__What to do__.
Return every line from the one with "x = -0.000929" through the one with "ks = jax.random.split(key, 9)", inclusive, exactly as it appears below.

__Source material__.
☆ ☆ ☆ ☆

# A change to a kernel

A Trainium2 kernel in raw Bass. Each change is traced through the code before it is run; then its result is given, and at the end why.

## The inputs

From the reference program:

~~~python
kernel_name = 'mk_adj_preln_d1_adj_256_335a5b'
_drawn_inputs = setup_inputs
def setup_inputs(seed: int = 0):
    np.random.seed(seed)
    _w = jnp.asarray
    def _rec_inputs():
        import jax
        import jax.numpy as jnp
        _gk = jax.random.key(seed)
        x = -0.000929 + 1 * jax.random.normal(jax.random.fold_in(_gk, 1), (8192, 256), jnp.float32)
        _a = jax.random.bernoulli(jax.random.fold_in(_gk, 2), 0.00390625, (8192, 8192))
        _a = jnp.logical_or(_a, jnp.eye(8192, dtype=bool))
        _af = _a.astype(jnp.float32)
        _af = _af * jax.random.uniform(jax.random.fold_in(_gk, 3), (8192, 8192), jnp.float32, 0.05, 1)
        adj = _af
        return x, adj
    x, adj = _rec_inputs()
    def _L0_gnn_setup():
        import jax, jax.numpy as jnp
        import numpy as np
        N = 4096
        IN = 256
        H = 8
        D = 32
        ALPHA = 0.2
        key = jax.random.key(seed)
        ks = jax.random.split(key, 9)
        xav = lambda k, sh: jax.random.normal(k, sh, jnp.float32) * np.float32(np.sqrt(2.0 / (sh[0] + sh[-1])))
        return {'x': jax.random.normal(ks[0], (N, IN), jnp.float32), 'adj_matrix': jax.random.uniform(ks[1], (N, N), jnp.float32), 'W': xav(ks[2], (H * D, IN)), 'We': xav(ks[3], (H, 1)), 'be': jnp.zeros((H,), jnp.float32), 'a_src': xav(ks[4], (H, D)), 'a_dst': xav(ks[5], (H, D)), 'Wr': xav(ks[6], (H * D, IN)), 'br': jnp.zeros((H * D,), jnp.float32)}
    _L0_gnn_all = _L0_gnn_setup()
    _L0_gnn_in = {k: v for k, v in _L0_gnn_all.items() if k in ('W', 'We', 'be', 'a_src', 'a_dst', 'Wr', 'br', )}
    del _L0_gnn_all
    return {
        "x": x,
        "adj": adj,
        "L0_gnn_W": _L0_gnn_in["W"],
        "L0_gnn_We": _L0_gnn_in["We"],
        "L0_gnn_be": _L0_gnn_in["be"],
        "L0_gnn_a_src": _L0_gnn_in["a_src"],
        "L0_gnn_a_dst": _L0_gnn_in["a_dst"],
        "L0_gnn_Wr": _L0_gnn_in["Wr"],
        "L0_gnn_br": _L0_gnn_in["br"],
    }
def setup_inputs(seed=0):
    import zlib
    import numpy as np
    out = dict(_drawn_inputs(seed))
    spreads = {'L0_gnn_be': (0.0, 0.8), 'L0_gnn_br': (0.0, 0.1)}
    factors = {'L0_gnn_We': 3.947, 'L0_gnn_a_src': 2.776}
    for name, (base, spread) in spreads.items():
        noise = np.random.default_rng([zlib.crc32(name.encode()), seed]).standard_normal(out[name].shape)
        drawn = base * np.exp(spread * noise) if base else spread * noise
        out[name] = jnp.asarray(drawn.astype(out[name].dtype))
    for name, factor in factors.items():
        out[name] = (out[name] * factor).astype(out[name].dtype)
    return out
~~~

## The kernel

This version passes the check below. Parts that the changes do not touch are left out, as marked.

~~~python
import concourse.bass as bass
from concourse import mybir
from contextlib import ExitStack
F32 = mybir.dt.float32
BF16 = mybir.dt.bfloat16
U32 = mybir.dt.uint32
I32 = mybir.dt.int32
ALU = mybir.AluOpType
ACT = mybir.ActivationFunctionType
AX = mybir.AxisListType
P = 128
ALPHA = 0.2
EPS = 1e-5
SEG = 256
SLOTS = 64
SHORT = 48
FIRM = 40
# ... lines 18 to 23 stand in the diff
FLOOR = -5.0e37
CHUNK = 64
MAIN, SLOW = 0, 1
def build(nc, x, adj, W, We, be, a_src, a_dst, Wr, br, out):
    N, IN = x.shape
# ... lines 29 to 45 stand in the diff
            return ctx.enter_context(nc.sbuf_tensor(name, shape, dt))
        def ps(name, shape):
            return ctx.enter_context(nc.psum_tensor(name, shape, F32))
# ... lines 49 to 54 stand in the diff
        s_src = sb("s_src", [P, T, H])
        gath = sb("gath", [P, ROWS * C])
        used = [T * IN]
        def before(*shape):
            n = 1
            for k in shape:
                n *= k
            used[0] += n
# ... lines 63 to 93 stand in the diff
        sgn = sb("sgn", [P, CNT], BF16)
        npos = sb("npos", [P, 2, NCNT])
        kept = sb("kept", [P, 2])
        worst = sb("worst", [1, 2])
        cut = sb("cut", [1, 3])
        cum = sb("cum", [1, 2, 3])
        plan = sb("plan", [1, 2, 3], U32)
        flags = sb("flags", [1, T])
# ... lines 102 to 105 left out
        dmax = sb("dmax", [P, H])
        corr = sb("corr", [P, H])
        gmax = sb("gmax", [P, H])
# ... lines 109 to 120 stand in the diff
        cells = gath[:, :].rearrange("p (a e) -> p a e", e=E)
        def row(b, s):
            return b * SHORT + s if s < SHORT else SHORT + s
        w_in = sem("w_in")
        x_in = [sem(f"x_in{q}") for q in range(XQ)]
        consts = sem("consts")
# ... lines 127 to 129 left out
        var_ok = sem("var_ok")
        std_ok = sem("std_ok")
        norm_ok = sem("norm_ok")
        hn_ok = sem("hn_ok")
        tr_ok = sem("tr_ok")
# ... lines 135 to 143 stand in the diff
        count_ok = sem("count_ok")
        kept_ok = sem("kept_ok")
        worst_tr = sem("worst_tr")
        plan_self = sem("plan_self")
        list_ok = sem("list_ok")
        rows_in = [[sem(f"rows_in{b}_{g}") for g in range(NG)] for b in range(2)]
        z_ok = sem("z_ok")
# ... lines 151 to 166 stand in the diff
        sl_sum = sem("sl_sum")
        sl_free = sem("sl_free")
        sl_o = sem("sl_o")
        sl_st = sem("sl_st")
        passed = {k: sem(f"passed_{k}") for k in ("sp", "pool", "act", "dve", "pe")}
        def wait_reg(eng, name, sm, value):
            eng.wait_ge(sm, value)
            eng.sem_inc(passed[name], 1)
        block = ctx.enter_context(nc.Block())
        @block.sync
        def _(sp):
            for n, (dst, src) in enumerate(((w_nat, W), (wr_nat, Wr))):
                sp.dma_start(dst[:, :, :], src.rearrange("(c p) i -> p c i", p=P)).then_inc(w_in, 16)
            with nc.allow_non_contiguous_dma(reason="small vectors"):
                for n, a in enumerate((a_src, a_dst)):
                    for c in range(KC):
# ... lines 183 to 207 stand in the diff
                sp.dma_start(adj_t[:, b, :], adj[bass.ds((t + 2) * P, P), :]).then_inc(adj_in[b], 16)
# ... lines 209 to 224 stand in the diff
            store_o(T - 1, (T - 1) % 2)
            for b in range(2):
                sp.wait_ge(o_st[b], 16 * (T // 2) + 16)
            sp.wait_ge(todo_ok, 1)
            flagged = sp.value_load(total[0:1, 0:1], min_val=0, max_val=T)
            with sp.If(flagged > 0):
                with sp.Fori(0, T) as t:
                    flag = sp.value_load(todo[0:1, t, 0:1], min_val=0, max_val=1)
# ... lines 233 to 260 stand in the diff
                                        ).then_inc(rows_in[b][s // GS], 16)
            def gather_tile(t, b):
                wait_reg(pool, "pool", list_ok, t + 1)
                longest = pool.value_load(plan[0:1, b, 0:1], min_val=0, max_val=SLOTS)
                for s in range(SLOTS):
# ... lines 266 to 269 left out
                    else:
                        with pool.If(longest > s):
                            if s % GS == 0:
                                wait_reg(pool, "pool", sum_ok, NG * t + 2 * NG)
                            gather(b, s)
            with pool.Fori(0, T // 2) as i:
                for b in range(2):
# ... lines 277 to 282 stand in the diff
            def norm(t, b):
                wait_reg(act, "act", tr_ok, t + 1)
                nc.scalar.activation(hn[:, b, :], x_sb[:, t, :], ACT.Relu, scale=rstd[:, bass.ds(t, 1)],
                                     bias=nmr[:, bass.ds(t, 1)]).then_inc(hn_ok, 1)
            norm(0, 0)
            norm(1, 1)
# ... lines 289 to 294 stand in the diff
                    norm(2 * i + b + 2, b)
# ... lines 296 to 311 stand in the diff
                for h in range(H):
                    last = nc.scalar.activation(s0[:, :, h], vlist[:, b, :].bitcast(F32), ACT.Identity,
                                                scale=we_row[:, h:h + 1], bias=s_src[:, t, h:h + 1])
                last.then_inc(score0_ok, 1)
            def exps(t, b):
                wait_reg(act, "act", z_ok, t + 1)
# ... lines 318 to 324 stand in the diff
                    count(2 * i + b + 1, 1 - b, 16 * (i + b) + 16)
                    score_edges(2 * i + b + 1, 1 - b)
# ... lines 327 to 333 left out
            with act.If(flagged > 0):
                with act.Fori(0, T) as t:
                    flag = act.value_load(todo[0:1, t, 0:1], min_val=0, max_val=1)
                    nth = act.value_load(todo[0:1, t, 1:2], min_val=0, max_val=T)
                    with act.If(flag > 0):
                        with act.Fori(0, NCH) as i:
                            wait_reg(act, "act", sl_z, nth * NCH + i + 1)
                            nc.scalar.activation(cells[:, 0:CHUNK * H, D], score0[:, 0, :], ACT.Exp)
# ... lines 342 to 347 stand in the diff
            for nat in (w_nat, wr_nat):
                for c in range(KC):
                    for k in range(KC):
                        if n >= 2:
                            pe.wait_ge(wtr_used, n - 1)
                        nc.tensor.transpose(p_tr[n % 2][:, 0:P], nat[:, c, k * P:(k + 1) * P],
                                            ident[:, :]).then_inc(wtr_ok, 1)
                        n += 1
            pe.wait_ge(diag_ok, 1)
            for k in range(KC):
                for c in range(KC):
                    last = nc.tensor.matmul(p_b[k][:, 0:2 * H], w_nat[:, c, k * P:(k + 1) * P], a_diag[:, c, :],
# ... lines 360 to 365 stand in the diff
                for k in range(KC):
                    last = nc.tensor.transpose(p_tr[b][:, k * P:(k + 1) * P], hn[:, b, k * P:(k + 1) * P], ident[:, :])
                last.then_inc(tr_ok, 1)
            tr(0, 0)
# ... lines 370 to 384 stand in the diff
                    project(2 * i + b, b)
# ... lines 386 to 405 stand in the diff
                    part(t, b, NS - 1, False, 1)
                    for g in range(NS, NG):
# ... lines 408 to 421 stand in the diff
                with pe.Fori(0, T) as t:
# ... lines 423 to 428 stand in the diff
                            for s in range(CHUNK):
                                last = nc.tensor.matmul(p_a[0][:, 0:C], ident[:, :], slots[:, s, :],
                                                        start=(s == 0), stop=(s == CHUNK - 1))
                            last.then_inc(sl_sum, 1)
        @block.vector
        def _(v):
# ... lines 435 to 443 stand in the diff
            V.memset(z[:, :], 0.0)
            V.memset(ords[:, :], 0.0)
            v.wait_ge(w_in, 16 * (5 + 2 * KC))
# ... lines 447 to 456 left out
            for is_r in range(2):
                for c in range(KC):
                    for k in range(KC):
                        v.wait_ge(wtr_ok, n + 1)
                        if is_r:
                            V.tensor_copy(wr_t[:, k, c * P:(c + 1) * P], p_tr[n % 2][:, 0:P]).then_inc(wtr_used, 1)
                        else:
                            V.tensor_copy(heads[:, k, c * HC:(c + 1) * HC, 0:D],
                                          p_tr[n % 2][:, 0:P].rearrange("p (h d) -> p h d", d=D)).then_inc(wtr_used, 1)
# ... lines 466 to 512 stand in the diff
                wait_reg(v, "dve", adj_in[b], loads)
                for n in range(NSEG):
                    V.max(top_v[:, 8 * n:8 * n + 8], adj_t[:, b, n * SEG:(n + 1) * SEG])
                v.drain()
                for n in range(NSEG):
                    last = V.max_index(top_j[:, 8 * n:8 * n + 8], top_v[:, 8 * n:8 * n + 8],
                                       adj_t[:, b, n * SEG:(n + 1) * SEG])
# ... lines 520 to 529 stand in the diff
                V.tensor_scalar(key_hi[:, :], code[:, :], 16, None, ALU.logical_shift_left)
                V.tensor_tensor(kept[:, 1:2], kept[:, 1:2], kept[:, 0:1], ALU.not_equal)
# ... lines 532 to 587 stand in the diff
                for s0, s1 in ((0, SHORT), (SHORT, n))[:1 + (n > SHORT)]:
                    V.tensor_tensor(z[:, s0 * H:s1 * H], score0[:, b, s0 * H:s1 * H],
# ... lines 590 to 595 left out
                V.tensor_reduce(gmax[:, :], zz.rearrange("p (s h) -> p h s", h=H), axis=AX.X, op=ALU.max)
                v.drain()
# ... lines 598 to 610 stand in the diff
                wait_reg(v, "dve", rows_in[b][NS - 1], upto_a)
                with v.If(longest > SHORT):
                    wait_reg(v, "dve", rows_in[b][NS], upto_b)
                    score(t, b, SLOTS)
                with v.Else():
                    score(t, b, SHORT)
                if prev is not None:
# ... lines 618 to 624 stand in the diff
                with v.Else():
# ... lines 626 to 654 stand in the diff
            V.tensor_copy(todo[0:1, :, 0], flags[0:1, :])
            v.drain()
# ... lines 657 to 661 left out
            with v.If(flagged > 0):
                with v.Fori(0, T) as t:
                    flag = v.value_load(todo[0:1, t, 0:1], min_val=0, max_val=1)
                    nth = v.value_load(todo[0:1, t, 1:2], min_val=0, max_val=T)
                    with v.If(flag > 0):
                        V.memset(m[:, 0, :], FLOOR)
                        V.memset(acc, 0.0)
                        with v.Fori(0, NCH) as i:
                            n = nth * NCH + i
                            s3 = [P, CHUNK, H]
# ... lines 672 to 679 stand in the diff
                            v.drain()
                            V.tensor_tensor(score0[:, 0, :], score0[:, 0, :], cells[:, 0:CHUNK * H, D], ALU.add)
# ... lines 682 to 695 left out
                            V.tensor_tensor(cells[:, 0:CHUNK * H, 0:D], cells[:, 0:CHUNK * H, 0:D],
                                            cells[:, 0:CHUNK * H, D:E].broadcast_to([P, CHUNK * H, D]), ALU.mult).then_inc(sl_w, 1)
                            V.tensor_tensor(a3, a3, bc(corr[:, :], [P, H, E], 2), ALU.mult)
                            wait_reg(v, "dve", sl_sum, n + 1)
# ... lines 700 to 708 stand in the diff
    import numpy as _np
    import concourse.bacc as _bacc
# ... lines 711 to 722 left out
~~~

☆ ☆ ☆ ☆

__Answer__.
        x = -0.000929 + 1 * jax.random.normal(jax.random.fold_in(_gk, 1), (8192, 256), jnp.float32)
        _a = jax.random.bernoulli(jax.random.fold_in(_gk, 2), 0.00390625, (8192, 8192))
        _a = jnp.logical_or(_a, jnp.eye(8192, dtype=bool))
        _af = _a.astype(jnp.float32)
        _af = _af * jax.random.uniform(jax.random.fold_in(_gk, 3), (8192, 8192), jnp.float32, 0.05, 1)
        adj = _af
        return x, adj
    x, adj = _rec_inputs()
    def _L0_gnn_setup():
        import jax, jax.numpy as jnp
        import numpy as np
        N = 4096
        IN = 256
        H = 8
        D = 32
        ALPHA = 0.2
        key = jax.random.key(seed)
        ks = jax.random.split(key, 9)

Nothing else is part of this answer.